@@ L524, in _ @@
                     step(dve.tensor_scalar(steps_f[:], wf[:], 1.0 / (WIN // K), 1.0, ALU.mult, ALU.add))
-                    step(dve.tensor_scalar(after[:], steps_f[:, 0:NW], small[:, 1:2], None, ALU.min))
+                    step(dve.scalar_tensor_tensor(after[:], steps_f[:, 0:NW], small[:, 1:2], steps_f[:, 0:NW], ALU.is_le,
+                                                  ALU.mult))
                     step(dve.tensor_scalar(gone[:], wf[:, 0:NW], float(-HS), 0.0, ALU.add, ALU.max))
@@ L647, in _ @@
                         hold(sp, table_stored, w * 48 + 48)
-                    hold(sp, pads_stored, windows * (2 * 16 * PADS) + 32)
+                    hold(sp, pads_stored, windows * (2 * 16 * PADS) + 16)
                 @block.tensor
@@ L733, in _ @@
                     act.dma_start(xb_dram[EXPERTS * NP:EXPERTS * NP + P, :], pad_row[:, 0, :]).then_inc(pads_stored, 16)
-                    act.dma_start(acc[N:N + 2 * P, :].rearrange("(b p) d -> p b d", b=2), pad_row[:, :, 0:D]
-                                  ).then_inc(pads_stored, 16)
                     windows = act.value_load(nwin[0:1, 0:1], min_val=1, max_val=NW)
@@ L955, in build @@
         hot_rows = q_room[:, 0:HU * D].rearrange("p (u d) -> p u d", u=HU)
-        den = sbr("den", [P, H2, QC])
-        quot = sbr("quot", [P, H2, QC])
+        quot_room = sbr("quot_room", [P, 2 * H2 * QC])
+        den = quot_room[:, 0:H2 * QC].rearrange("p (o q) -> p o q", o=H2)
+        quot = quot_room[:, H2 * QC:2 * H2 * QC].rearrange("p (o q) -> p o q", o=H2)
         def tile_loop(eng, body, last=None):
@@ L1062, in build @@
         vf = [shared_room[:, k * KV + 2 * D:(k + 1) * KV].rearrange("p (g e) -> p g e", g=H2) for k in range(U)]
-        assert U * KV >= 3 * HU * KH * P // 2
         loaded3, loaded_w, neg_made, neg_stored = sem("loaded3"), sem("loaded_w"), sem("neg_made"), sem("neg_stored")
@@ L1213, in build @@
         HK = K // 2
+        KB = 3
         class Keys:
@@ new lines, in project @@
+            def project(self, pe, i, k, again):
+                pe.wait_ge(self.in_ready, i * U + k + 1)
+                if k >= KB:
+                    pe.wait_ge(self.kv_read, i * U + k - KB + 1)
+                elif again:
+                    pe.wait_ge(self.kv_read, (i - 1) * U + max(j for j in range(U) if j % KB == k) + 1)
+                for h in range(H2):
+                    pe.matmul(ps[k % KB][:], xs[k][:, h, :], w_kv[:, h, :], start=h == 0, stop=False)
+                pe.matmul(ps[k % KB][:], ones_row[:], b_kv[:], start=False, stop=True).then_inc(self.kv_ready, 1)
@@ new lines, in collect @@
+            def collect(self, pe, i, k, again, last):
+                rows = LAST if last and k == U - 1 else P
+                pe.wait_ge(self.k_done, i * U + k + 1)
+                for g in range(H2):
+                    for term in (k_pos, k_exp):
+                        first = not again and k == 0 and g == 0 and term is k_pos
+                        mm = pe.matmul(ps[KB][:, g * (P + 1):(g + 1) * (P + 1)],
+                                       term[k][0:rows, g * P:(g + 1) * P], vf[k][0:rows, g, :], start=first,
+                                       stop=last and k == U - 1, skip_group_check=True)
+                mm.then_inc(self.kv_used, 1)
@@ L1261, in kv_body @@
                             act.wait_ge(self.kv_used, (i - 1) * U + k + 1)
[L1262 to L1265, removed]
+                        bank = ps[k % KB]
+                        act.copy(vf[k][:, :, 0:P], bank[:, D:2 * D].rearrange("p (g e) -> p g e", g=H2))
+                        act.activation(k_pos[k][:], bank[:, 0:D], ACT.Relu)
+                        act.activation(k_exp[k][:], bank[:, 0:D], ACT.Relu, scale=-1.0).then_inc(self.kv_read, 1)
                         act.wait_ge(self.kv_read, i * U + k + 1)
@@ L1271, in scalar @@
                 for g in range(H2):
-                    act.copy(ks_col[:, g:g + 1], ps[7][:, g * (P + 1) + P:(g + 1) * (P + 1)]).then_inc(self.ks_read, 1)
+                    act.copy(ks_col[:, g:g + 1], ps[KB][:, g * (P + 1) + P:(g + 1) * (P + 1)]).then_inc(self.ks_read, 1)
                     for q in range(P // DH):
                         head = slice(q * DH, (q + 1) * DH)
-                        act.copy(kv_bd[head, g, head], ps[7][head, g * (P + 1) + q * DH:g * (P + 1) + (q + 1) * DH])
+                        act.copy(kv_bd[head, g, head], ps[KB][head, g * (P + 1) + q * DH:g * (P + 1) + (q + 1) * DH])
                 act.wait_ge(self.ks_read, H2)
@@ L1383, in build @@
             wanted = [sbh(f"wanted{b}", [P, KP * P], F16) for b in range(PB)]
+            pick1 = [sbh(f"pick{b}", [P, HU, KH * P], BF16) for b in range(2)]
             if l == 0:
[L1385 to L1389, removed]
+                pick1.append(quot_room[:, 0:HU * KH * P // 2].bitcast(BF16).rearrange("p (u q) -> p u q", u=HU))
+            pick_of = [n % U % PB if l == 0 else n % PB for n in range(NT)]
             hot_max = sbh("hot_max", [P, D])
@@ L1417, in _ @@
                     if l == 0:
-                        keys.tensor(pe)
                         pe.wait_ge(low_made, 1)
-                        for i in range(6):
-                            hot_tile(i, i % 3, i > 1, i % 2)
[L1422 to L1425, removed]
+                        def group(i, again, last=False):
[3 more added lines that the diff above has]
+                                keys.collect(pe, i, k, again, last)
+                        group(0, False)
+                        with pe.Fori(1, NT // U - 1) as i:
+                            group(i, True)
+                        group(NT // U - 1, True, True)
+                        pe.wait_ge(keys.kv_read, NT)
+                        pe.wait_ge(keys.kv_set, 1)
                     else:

════

_EXERCISE DESCRIPTION_
Reproduce the data in its entirety. Keep every character unchanged.

_TASK ANSWER_
@@ L524, in _ @@
                     step(dve.tensor_scalar(steps_f[:], wf[:], 1.0 / (WIN // K), 1.0, ALU.mult, ALU.add))
-                    step(dve.tensor_scalar(after[:], steps_f[:, 0:NW], small[:, 1:2], None, ALU.min))
+                    step(dve.scalar_tensor_tensor(after[:], steps_f[:, 0:NW], small[:, 1:2], steps_f[:, 0:NW], ALU.is_le,
+                                                  ALU.mult))
                     step(dve.tensor_scalar(gone[:], wf[:, 0:NW], float(-HS), 0.0, ALU.add, ALU.max))
@@ L647, in _ @@
                         hold(sp, table_stored, w * 48 + 48)
-                    hold(sp, pads_stored, windows * (2 * 16 * PADS) + 32)
+                    hold(sp, pads_stored, windows * (2 * 16 * PADS) + 16)
                 @block.tensor
@@ L733, in _ @@
                     act.dma_start(xb_dram[EXPERTS * NP:EXPERTS * NP + P, :], pad_row[:, 0, :]).then_inc(pads_stored, 16)
-                    act.dma_start(acc[N:N + 2 * P, :].rearrange("(b p) d -> p b d", b=2), pad_row[:, :, 0:D]
-                                  ).then_inc(pads_stored, 16)
                     windows = act.value_load(nwin[0:1, 0:1], min_val=1, max_val=NW)
@@ L955, in build @@
         hot_rows = q_room[:, 0:HU * D].rearrange("p (u d) -> p u d", u=HU)
-        den = sbr("den", [P, H2, QC])
-        quot = sbr("quot", [P, H2, QC])
+        quot_room = sbr("quot_room", [P, 2 * H2 * QC])
+        den = quot_room[:, 0:H2 * QC].rearrange("p (o q) -> p o q", o=H2)
+        quot = quot_room[:, H2 * QC:2 * H2 * QC].rearrange("p (o q) -> p o q", o=H2)
         def tile_loop(eng, body, last=None):
@@ L1062, in build @@
         vf = [shared_room[:, k * KV + 2 * D:(k + 1) * KV].rearrange("p (g e) -> p g e", g=H2) for k in range(U)]
-        assert U * KV >= 3 * HU * KH * P // 2
         loaded3, loaded_w, neg_made, neg_stored = sem("loaded3"), sem("loaded_w"), sem("neg_made"), sem("neg_stored")
@@ L1213, in build @@
         HK = K // 2
+        KB = 3
         class Keys:
@@ new lines, in project @@
+            def project(self, pe, i, k, again):
+                pe.wait_ge(self.in_ready, i * U + k + 1)
+                if k >= KB:
+                    pe.wait_ge(self.kv_read, i * U + k - KB + 1)
+                elif again:
+                    pe.wait_ge(self.kv_read, (i - 1) * U + max(j for j in range(U) if j % KB == k) + 1)
+                for h in range(H2):
+                    pe.matmul(ps[k % KB][:], xs[k][:, h, :], w_kv[:, h, :], start=h == 0, stop=False)
+                pe.matmul(ps[k % KB][:], ones_row[:], b_kv[:], start=False, stop=True).then_inc(self.kv_ready, 1)
@@ new lines, in collect @@
+            def collect(self, pe, i, k, again, last):
+                rows = LAST if last and k == U - 1 else P
+                pe.wait_ge(self.k_done, i * U + k + 1)
+                for g in range(H2):
+                    for term in (k_pos, k_exp):
+                        first = not again and k == 0 and g == 0 and term is k_pos
+                        mm = pe.matmul(ps[KB][:, g * (P + 1):(g + 1) * (P + 1)],
+                                       term[k][0:rows, g * P:(g + 1) * P], vf[k][0:rows, g, :], start=first,
+                                       stop=last and k == U - 1, skip_group_check=True)
+                mm.then_inc(self.kv_used, 1)
@@ L1261, in kv_body @@
                             act.wait_ge(self.kv_used, (i - 1) * U + k + 1)
[L1262 to L1265, removed]
+                        bank = ps[k % KB]
+                        act.copy(vf[k][:, :, 0:P], bank[:, D:2 * D].rearrange("p (g e) -> p g e", g=H2))
+                        act.activation(k_pos[k][:], bank[:, 0:D], ACT.Relu)
+                        act.activation(k_exp[k][:], bank[:, 0:D], ACT.Relu, scale=-1.0).then_inc(self.kv_read, 1)
                         act.wait_ge(self.kv_read, i * U + k + 1)
@@ L1271, in scalar @@
                 for g in range(H2):
-                    act.copy(ks_col[:, g:g + 1], ps[7][:, g * (P + 1) + P:(g + 1) * (P + 1)]).then_inc(self.ks_read, 1)
+                    act.copy(ks_col[:, g:g + 1], ps[KB][:, g * (P + 1) + P:(g + 1) * (P + 1)]).then_inc(self.ks_read, 1)
                     for q in range(P // DH):
                         head = slice(q * DH, (q + 1) * DH)
-                        act.copy(kv_bd[head, g, head], ps[7][head, g * (P + 1) + q * DH:g * (P + 1) + (q + 1) * DH])
+                        act.copy(kv_bd[head, g, head], ps[KB][head, g * (P + 1) + q * DH:g * (P + 1) + (q + 1) * DH])
                 act.wait_ge(self.ks_read, H2)
@@ L1383, in build @@
             wanted = [sbh(f"wanted{b}", [P, KP * P], F16) for b in range(PB)]
+            pick1 = [sbh(f"pick{b}", [P, HU, KH * P], BF16) for b in range(2)]
             if l == 0:
[L1385 to L1389, removed]
+                pick1.append(quot_room[:, 0:HU * KH * P // 2].bitcast(BF16).rearrange("p (u q) -> p u q", u=HU))
+            pick_of = [n % U % PB if l == 0 else n % PB for n in range(NT)]
             hot_max = sbh("hot_max", [P, D])
@@ L1417, in _ @@
                     if l == 0:
-                        keys.tensor(pe)
                         pe.wait_ge(low_made, 1)
-                        for i in range(6):
-                            hot_tile(i, i % 3, i > 1, i % 2)
[L1422 to L1425, removed]
+                        def group(i, again, last=False):
[3 more added lines that the diff above has]
+                                keys.collect(pe, i, k, again, last)
+                        group(0, False)
+                        with pe.Fori(1, NT // U - 1) as i:
+                            group(i, True)
+                        group(NT // U - 1, True, True)
+                        pe.wait_ge(keys.kv_read, NT)
+                        pe.wait_ge(keys.kv_set, 1)
                     else:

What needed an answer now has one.